ENTRIES PROVIDED START

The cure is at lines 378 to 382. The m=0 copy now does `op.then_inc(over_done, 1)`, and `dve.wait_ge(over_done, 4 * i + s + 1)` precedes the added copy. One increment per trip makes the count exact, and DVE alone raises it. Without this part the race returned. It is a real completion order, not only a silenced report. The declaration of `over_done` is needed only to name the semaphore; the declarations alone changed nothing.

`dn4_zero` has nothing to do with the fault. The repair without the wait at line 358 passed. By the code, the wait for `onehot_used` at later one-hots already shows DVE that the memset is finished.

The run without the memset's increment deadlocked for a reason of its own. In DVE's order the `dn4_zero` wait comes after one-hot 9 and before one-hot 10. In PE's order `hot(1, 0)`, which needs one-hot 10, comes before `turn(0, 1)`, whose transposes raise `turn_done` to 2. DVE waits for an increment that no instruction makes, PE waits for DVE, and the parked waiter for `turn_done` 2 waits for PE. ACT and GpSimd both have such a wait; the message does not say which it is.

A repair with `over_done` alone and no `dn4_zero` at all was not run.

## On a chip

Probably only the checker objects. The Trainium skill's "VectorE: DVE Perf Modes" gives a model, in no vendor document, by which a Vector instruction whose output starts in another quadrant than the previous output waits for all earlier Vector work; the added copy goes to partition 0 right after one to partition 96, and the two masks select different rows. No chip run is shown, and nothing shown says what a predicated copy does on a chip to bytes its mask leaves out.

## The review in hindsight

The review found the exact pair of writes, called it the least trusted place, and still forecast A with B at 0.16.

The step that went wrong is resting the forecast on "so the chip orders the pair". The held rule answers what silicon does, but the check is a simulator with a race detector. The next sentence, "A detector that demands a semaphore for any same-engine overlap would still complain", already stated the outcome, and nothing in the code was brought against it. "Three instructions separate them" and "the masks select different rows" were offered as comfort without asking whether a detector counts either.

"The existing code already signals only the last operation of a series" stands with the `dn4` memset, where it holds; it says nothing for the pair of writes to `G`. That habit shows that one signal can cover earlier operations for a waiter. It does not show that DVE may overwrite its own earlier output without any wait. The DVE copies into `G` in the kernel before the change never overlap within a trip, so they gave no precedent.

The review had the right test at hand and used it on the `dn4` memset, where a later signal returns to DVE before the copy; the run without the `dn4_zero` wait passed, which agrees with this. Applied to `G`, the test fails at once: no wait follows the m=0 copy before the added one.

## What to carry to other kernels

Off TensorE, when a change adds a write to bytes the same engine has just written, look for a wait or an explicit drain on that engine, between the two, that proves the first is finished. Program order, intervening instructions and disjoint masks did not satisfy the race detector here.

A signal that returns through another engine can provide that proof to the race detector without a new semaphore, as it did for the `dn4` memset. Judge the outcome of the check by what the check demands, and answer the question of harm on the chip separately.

ENTRIES PROVIDED END

## [YOUR ASSIGNMENT]
Nothing may be omitted or altered; reproduce all of the entries.

## [TASK SOLUTION]
The cure is at lines 378 to 382. The m=0 copy now does `op.then_inc(over_done, 1)`, and `dve.wait_ge(over_done, 4 * i + s + 1)` precedes the added copy. One increment per trip makes the count exact, and DVE alone raises it. Without this part the race returned. It is a real completion order, not only a silenced report. The declaration of `over_done` is needed only to name the semaphore; the declarations alone changed nothing.

`dn4_zero` has nothing to do with the fault. The repair without the wait at line 358 passed. By the code, the wait for `onehot_used` at later one-hots already shows DVE that the memset is finished.

The run without the memset's increment deadlocked for a reason of its own. In DVE's order the `dn4_zero` wait comes after one-hot 9 and before one-hot 10. In PE's order `hot(1, 0)`, which needs one-hot 10, comes before `turn(0, 1)`, whose transposes raise `turn_done` to 2. DVE waits for an increment that no instruction makes, PE waits for DVE, and the parked waiter for `turn_done` 2 waits for PE. ACT and GpSimd both have such a wait; the message does not say which it is.

A repair with `over_done` alone and no `dn4_zero` at all was not run.

## On a chip

Probably only the checker objects. The Trainium skill's "VectorE: DVE Perf Modes" gives a model, in no vendor document, by which a Vector instruction whose output starts in another quadrant than the previous output waits for all earlier Vector work; the added copy goes to partition 0 right after one to partition 96, and the two masks select different rows. No chip run is shown, and nothing shown says what a predicated copy does on a chip to bytes its mask leaves out.

## The review in hindsight

The review found the exact pair of writes, called it the least trusted place, and still forecast A with B at 0.16.

The step that went wrong is resting the forecast on "so the chip orders the pair". The held rule answers what silicon does, but the check is a simulator with a race detector. The next sentence, "A detector that demands a semaphore for any same-engine overlap would still complain", already stated the outcome, and nothing in the code was brought against it. "Three instructions separate them" and "the masks select different rows" were offered as comfort without asking whether a detector counts either.

"The existing code already signals only the last operation of a series" stands with the `dn4` memset, where it holds; it says nothing for the pair of writes to `G`. That habit shows that one signal can cover earlier operations for a waiter. It does not show that DVE may overwrite its own earlier output without any wait. The DVE copies into `G` in the kernel before the change never overlap within a trip, so they gave no precedent.

The review had the right test at hand and used it on the `dn4` memset, where a later signal returns to DVE before the copy; the run without the `dn4_zero` wait passed, which agrees with this. Applied to `G`, the test fails at once: no wait follows the m=0 copy before the added one.

## What to carry to other kernels

Off TensorE, when a change adds a write to bytes the same engine has just written, look for a wait or an explicit drain on that engine, between the two, that proves the first is finished. Program order, intervening instructions and disjoint masks did not satisfy the race detector here.

A signal that returns through another engine can provide that proof to the race detector without a new semaphore, as it did for the `dn4` memset. Judge the outcome of the check by what the check demands, and answer the question of harm on the chip separately.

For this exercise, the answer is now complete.